In 2007, Quintana did not play because he was suspended for violating the terms of minor league baseball's drug policy.
After not pitching professionally in 2007, the Yankees signed Jose, giving the lefthander a second opportunity. He then spent two full seasons in the rookie-level Dominican Summer League before pitching in the U.S.
On May 30, 2012, Quintana was ejected by umpire Mark Wegner from a game against the Tampa Bay Rays after throwing a pitch behind Ben Zobrist.
Jeff Samardzija has been impressed by Quintana's pitching. "He attacks—that's a great word for it," Samardzija said. "He gets a lot of quick outs. He pounds the zone with three or four great pitches. When you do that, you're going to be pretty successful." (Kaye - mlb.com - 2/25/2015)
Spring 2017: Quintana played for Columbia in the World Baseball Classic.
Jose made a promise at the end of the 2013 season, not to become an American League Cy Young Award candidate or an All-Star or a pitcher who threw 200 innings per season.

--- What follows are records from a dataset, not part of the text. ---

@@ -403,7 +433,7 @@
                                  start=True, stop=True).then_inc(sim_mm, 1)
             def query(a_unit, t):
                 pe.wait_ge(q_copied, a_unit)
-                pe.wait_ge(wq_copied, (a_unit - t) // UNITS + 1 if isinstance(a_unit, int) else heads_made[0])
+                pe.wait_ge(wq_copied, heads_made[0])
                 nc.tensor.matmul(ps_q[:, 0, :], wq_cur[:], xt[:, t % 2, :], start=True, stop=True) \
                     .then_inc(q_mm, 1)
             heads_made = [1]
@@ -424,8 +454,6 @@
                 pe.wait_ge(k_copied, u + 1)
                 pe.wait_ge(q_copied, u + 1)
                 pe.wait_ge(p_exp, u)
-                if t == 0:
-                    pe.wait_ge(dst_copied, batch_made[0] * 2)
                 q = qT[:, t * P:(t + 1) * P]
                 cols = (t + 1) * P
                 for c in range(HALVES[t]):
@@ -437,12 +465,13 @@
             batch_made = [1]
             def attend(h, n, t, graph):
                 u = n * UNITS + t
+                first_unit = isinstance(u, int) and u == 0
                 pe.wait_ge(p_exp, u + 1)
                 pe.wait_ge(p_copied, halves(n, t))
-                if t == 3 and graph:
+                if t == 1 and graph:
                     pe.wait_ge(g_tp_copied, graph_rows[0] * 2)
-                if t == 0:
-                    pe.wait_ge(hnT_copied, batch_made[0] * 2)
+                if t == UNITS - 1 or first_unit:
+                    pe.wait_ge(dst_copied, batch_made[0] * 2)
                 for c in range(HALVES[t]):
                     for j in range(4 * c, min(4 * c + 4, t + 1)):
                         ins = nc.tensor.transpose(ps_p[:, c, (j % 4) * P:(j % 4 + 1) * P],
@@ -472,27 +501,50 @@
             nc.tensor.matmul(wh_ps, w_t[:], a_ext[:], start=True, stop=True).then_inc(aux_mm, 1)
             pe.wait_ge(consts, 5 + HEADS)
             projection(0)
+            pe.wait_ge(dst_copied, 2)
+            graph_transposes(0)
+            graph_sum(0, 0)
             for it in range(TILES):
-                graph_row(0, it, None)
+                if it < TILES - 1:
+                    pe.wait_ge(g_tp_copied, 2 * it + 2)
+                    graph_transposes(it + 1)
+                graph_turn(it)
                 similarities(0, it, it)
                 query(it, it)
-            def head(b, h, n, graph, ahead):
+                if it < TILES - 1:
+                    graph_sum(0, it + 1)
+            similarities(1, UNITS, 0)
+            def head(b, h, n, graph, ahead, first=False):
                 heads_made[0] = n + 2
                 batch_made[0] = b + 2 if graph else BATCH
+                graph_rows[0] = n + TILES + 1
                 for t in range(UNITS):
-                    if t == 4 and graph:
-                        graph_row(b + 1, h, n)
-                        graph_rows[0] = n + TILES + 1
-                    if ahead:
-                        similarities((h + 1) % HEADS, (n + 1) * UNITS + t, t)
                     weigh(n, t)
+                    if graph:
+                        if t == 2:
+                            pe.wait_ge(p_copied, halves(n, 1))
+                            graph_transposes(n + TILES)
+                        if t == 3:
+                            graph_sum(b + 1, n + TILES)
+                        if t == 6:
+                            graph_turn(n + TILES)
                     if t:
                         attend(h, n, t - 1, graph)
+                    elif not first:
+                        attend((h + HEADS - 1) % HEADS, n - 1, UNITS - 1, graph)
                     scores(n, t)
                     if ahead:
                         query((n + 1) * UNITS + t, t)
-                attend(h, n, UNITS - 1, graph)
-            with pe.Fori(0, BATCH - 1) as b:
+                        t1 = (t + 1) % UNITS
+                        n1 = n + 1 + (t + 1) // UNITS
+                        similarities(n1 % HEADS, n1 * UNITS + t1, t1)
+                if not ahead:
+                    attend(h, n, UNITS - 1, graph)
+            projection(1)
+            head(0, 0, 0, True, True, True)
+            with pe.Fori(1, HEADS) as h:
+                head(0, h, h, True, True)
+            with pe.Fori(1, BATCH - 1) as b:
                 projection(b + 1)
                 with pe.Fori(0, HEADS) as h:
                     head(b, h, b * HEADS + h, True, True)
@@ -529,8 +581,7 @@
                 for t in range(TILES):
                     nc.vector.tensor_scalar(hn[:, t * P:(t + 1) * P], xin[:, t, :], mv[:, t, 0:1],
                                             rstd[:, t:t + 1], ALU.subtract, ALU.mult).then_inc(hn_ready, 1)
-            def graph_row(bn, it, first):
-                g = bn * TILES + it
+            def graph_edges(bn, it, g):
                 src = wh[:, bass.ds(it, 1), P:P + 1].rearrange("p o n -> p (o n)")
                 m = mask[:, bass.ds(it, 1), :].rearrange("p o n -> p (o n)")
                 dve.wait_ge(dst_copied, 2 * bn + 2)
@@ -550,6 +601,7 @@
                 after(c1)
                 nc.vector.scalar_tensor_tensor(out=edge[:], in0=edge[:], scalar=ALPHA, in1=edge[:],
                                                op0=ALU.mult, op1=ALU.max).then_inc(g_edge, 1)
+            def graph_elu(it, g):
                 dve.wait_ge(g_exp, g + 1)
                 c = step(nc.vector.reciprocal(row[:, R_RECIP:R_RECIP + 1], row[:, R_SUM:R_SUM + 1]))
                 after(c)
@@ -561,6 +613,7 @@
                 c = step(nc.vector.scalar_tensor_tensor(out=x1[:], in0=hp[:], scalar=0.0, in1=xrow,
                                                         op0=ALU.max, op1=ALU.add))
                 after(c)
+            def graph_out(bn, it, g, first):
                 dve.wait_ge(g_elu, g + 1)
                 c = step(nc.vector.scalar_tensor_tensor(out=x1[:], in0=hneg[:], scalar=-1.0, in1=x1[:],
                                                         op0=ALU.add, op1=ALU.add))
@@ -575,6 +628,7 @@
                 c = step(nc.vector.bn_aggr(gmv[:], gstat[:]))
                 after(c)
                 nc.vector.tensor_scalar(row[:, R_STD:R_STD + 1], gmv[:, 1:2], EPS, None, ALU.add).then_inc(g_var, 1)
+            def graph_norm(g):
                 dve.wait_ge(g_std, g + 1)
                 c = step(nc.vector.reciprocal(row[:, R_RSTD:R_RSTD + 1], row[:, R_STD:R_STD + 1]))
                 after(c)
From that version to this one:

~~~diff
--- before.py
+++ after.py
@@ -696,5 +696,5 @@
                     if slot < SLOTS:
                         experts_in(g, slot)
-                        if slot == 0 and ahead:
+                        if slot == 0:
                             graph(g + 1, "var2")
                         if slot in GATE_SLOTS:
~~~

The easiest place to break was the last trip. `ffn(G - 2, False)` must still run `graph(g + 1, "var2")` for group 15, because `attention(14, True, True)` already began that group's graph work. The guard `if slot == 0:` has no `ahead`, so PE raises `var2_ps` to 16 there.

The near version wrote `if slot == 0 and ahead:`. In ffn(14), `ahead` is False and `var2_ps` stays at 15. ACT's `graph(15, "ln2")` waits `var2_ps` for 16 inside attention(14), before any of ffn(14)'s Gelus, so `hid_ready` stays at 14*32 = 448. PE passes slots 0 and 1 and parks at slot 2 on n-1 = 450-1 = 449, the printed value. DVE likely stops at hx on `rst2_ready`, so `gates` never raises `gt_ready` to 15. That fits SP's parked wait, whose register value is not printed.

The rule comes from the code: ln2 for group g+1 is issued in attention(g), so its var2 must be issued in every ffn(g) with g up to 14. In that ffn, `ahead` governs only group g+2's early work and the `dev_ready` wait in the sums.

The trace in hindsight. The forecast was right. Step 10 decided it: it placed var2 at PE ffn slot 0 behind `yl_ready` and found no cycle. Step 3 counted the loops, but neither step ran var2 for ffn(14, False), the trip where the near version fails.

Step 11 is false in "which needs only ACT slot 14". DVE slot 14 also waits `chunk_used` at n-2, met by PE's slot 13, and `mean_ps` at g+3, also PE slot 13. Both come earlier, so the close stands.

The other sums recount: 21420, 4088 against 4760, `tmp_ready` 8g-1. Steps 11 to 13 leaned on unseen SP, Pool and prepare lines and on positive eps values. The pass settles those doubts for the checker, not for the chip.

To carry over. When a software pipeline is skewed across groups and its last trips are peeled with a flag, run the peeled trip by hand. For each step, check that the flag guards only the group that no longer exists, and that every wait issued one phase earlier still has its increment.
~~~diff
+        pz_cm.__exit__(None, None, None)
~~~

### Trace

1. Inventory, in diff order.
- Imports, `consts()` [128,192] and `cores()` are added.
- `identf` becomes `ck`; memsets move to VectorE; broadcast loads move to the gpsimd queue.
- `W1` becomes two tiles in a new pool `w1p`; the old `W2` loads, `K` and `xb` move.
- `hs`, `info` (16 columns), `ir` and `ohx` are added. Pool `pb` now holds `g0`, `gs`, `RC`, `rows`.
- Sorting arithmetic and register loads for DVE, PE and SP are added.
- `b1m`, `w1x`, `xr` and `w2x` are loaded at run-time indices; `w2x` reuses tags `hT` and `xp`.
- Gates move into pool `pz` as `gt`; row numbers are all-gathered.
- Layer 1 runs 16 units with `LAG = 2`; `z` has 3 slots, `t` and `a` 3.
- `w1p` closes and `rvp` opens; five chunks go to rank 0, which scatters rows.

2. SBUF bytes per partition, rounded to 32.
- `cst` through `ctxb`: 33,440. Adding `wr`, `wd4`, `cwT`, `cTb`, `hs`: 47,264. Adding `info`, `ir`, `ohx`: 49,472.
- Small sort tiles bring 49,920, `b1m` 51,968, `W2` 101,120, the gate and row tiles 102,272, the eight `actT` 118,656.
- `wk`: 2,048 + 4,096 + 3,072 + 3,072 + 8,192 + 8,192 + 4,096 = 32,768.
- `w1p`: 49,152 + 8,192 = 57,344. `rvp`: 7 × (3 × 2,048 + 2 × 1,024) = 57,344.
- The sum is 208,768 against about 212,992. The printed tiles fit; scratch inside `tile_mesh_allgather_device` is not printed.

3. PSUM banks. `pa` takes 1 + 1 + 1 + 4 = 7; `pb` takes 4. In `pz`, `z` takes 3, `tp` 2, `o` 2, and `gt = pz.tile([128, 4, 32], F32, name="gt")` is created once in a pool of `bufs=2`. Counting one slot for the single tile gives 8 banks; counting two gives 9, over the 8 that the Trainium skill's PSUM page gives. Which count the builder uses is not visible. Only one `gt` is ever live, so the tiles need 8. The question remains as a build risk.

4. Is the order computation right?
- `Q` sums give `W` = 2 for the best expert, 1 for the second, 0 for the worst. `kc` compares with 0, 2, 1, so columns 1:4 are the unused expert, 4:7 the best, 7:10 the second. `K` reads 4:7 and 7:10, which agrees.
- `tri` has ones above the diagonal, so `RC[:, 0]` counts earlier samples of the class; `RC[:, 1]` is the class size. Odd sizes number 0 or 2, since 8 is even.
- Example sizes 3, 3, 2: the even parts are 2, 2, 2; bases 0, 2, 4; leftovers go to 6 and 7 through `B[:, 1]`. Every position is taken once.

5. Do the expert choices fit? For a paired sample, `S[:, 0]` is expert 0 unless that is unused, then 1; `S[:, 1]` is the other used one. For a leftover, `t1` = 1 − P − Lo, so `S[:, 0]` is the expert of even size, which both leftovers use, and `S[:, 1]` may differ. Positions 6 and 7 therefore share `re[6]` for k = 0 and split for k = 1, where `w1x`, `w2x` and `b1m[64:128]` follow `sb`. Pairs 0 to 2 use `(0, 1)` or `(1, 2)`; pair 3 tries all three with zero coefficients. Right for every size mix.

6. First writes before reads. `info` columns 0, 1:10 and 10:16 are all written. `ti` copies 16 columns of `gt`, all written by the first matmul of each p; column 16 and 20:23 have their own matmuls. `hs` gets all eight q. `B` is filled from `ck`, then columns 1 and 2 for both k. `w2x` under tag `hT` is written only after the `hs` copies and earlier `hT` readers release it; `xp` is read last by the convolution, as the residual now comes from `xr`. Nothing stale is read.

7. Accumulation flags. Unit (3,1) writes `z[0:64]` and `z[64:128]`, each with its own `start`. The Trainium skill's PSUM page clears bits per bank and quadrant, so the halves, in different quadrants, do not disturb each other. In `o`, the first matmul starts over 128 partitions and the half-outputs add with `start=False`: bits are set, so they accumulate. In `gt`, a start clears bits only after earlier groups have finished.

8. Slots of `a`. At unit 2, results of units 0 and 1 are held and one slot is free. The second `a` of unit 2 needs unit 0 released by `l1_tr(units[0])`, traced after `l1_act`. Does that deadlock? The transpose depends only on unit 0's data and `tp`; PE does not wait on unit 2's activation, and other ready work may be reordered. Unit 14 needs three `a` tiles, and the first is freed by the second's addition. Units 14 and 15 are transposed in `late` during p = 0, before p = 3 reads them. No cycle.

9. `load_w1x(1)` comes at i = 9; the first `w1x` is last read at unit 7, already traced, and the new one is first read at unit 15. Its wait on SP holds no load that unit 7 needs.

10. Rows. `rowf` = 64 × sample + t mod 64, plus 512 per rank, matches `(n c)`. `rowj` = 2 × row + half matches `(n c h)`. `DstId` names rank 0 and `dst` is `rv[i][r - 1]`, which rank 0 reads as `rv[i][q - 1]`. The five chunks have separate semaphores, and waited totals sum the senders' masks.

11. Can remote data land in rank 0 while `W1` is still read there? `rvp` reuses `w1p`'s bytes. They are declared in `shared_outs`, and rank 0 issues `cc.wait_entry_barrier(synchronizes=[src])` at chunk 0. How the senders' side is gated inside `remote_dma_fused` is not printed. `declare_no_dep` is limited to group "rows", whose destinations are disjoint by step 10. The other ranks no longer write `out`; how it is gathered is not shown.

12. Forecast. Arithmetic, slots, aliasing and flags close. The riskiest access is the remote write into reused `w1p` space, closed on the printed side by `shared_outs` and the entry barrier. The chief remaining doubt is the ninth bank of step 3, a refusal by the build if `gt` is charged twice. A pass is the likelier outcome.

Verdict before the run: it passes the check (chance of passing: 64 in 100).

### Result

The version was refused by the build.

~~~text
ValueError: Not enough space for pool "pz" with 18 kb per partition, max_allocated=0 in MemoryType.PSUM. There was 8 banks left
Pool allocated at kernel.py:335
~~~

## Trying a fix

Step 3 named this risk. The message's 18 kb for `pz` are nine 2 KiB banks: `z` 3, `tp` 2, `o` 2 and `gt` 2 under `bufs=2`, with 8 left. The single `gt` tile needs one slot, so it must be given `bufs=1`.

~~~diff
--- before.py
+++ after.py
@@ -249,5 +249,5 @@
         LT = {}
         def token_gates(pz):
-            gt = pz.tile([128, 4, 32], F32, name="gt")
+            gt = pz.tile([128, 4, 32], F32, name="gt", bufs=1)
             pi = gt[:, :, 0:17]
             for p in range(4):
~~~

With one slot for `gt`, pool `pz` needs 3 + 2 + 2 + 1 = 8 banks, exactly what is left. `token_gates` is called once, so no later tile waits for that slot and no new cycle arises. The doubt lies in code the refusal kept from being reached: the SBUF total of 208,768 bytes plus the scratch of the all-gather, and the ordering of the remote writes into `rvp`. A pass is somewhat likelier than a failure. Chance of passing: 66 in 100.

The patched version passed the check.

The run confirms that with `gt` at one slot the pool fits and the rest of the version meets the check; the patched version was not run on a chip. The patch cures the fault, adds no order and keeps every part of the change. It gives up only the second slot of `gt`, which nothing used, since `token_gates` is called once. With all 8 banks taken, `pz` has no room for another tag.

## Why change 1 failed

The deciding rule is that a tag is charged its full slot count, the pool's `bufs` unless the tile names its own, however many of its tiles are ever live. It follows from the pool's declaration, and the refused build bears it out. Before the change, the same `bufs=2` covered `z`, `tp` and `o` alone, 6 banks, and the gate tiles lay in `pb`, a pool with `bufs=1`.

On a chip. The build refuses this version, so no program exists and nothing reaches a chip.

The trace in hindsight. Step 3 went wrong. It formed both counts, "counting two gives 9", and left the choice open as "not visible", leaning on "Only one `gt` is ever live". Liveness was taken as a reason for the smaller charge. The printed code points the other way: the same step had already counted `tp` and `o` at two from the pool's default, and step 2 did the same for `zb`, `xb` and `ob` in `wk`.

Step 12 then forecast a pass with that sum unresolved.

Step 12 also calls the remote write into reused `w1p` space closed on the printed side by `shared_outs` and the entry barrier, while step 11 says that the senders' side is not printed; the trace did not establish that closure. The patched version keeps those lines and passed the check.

No guarantees of those types were needed with the talent and work ethic possessed by the southpaw. It seemingly came naturally.
Jose, a native of Colombia, wanted to become fluent in English, being able to converse with his teammates and do his interviews with the media in the same way. And when Spring Training began in 2014, Quintana had achieved his goal.
No interpreter was needed, aside from occasional clarification on a point or two from Billy Russo, who serves in that role currently for the White Sox. Quintana was basically self-taught, aside from a couple of Chicago classes. His learning process began in-season, speaking with his teammates, listening closely to what they were saying and processing the words. He also watched American television shows to help pick up the language.
What were the shows Quintana relied upon, you may ask? "Who is that guy who made the Boston Red Sox movie?" asked Quintana, referring to "Fever Pitch."
"Jimmy Fallon," Russo responded.
"I watched his show," Quintana said, smiling a little broader at this point. "I watched a couple of TV shows from him. It's really funny." So the current host of The Tonight Show contributed to the current ace of the White Sox putting yet another impressive accomplishment on his resume. Ultimately this is not a tale of Quintana's late-night endorsement, as much as it's about the easy dedication and fervor with which Quintana approaches life.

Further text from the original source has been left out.